Здоровенная непоросившаяся свинья прожила в тесной и темной пристройке к крольчатнику без малого девять месяцев. В марте, помню, это был аккуратный, розовый, резвенький комочек, а теперь вот - ленивая туша, встречающая человека жадным хрюканьем.
Отец всему любит давать имена. Машинам, теплицам, плодовым деревцам, не говоря уж о созданьях живых. Каждая племенная крольчиха как-то зовется. Одна Тихоня, другая - Белянка, третья - Злюка. А для свиньи у него имени не нашлось. Все девять месяцев она была чем-то малозначащим, почти незамечаемым; два раза в день ей наливали в корытце тошнотворную жижу и скорей шли по другим делам, не слушая, как она заглатывает в себя еду, набирая вес. И только теперь, выпустив ее на хоздвор, мы увидели в ней нечто одушевленное.
Она крепко стоит на утоптанном, грязноватом снегу, медленно ворочает головой на толстенной, со складками шее. Оглядывается, привыкая к свежему воздуху, к свету. В ней чувствуется напряженность и готовность защищаться при первом же проявлении с нашей стороны агрессивности. Ее маленькие умные глазки наблюдают за нами, и, кажется, она понимает, для чего отец вяжет петлю на веревке, другим концом закрепленной на балке под крышей дровяника; зачем мама держит эмалированный таз, а я раскладываю на столике ножи, паяльные лампы, тряпки. Да, понимает, но не может поверить, что люди, с детства ее кормившие, иногда выгребавшие из ее жилища навоз, бросавшие ей сухой соломы для лежанья, сделают плохо...
– Н-ну, я готов, - тихо, мягким голосом произносит отец.
– Начнем?
– Ох, с богом, родные, - вздыхает мама.
Было время, отец не решался и курице голову отрубить, а теперь по десятку кроликов за раз режет, знает, как шкурку правильно снять, как желчный пузырь не проткнуть, где в брюхе что съедобное, а что нет. И вот с тех пор, как сюда переехали, каждую осень со свиньей приходится... Деревенская жизнь не особенно сентиментальна - с голоду пухнуть не хочешь, значит, должен все знать, мочь и уметь.
Осторожно, стараясь не делать резких движений, отец подходит к свинье, что-то вкрадчиво, почти нежно приговаривая, почесывая у нее за ухом.

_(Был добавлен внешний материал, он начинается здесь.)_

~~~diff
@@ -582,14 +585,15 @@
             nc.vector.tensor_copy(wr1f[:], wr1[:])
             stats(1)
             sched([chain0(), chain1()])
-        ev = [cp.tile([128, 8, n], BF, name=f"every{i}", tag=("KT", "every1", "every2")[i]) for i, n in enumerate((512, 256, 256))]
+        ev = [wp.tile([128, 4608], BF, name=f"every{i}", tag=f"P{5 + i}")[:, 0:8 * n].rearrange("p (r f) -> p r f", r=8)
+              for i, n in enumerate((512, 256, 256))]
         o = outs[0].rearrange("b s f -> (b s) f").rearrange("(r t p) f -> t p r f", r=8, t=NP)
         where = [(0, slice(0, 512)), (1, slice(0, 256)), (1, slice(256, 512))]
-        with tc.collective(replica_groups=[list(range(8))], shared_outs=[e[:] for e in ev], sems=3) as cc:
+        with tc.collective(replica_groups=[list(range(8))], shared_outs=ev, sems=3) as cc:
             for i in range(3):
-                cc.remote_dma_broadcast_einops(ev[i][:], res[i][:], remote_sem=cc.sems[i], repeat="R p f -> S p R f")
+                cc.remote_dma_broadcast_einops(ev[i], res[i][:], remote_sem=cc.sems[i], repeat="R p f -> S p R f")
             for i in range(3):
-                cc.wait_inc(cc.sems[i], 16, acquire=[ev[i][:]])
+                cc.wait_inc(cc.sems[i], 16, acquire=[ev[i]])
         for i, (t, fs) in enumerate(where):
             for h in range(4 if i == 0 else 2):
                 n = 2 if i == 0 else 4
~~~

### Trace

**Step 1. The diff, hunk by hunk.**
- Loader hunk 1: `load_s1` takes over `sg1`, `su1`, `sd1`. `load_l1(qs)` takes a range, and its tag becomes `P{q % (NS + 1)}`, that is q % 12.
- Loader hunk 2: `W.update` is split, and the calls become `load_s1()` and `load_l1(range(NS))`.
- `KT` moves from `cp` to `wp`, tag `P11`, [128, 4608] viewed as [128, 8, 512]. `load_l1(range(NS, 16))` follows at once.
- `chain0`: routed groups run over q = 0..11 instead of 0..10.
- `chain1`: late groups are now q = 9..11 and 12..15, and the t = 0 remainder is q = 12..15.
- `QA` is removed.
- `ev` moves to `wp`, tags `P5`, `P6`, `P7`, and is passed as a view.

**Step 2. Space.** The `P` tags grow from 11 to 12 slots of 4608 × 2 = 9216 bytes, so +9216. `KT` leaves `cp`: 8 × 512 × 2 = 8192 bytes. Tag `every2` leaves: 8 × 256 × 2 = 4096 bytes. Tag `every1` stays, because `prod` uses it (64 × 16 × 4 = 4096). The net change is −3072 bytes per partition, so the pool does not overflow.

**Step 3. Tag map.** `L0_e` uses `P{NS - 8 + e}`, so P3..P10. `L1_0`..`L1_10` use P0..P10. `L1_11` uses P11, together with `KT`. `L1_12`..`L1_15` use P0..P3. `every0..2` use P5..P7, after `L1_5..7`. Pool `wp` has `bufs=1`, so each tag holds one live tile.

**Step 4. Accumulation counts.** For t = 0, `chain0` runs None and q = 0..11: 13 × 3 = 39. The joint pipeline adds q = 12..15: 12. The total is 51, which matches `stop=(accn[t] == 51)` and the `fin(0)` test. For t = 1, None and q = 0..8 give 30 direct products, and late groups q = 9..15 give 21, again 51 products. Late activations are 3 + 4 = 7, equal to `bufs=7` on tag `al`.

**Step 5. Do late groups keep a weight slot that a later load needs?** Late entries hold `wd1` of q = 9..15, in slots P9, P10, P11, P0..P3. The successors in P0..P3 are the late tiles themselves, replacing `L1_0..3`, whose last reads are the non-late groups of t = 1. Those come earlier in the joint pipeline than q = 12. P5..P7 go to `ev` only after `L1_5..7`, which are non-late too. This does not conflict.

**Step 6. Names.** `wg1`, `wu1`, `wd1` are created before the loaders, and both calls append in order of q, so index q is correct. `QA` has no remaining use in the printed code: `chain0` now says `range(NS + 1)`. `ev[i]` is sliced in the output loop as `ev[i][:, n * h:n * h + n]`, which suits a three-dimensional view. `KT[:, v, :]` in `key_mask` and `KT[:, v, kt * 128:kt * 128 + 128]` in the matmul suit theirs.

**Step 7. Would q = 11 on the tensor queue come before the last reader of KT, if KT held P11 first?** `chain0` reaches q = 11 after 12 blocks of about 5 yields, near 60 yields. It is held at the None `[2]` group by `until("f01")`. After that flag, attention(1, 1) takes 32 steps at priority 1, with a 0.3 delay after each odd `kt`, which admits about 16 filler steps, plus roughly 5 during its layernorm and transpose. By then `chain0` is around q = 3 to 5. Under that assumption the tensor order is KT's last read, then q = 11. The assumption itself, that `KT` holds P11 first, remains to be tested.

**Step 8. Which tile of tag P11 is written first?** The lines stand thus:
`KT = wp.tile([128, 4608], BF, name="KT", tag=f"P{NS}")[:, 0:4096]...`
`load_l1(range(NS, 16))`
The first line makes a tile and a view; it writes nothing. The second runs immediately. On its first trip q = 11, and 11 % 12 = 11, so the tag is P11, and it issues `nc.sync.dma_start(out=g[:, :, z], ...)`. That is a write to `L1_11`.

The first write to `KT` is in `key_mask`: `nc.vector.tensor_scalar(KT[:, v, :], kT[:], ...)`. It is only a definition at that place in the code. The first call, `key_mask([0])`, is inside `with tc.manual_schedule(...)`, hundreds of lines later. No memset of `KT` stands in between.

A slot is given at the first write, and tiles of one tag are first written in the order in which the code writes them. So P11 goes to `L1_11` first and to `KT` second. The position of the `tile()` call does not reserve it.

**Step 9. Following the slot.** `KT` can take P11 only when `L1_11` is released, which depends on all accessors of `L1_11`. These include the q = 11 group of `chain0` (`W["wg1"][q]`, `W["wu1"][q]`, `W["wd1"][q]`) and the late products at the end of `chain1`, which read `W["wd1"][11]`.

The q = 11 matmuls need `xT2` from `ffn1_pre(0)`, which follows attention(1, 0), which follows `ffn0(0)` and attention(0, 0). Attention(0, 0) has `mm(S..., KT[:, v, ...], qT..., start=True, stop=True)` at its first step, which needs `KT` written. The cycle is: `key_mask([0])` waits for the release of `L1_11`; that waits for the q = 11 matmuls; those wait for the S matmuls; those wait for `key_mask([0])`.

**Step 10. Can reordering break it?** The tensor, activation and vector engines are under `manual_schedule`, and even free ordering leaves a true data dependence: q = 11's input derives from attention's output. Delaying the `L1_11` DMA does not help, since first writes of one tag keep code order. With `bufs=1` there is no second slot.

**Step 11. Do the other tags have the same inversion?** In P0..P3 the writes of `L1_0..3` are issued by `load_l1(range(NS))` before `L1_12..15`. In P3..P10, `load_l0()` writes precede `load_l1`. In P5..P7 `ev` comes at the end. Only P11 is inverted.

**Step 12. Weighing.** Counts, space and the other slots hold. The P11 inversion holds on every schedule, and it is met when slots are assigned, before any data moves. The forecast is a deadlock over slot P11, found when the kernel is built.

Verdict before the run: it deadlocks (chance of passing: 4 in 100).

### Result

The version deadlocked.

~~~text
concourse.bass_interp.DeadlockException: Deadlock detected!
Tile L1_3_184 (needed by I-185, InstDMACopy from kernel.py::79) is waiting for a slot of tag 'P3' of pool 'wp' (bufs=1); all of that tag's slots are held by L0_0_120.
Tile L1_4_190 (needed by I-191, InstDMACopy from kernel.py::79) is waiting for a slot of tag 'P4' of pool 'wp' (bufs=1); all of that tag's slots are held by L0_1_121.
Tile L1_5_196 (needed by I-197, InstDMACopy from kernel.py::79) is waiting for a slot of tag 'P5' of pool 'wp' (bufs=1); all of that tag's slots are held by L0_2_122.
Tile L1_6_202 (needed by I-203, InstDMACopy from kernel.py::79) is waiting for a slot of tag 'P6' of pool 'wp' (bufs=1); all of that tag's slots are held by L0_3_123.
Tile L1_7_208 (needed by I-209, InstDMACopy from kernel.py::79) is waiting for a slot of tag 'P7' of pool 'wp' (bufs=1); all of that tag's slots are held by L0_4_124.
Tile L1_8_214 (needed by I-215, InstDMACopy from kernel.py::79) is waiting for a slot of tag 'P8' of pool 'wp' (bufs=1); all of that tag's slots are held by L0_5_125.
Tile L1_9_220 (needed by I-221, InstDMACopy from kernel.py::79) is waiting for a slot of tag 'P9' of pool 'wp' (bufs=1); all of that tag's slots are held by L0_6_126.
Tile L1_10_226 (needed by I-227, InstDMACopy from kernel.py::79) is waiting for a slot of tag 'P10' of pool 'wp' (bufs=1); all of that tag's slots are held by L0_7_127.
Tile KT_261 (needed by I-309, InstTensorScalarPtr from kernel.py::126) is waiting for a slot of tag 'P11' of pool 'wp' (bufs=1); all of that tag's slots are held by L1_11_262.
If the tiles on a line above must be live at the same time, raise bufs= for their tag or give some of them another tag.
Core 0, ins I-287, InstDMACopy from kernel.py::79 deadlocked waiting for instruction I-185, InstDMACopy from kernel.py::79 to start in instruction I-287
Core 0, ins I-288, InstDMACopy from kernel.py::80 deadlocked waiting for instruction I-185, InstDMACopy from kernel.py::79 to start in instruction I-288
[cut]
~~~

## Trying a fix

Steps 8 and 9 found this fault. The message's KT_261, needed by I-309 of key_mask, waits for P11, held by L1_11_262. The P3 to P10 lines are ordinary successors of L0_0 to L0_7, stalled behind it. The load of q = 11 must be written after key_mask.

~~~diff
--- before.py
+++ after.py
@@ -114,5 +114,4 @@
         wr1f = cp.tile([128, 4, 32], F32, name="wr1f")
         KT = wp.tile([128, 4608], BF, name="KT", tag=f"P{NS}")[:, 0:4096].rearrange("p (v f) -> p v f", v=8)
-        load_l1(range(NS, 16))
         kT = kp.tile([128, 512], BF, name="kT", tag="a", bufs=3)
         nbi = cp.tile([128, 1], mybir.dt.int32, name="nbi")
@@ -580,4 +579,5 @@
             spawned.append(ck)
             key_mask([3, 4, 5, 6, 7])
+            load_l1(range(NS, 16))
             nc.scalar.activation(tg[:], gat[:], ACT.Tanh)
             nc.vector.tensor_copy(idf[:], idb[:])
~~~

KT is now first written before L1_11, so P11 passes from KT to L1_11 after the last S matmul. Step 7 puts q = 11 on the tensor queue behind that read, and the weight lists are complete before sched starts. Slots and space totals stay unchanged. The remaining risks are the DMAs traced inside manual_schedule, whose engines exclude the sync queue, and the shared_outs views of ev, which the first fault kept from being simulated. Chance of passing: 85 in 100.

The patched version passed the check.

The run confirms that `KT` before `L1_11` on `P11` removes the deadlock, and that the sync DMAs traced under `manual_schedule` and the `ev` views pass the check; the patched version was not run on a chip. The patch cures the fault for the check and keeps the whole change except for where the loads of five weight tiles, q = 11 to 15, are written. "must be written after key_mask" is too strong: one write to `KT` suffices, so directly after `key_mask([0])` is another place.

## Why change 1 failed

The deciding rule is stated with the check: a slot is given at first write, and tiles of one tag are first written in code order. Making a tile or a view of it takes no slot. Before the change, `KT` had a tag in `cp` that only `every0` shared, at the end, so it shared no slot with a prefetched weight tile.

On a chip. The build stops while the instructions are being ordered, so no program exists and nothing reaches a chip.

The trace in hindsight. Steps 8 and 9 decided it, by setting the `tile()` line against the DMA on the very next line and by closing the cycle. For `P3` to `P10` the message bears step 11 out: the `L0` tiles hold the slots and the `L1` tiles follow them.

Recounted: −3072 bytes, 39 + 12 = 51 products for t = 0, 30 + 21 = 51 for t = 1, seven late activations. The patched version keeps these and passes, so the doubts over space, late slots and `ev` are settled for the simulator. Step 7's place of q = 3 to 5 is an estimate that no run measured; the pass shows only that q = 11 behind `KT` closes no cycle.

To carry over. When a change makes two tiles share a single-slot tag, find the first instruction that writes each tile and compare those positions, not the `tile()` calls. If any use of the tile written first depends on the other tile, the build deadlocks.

И свинья быстро расслабилась, поверила в ласку, начала благодарно похрюкивать... Движения отца все смелей, уверенней; левой рукой он чешет ей шею, а в правой у него появляется длинный, широкий охотничий нож. Я стою наготове... Вот свинья окончательно разморилась, она ложится, блаженно закрыв глаза. Отец ненавязчиво направил, чтоб легла на правый бок, так, что левые ноги у нее приподняты.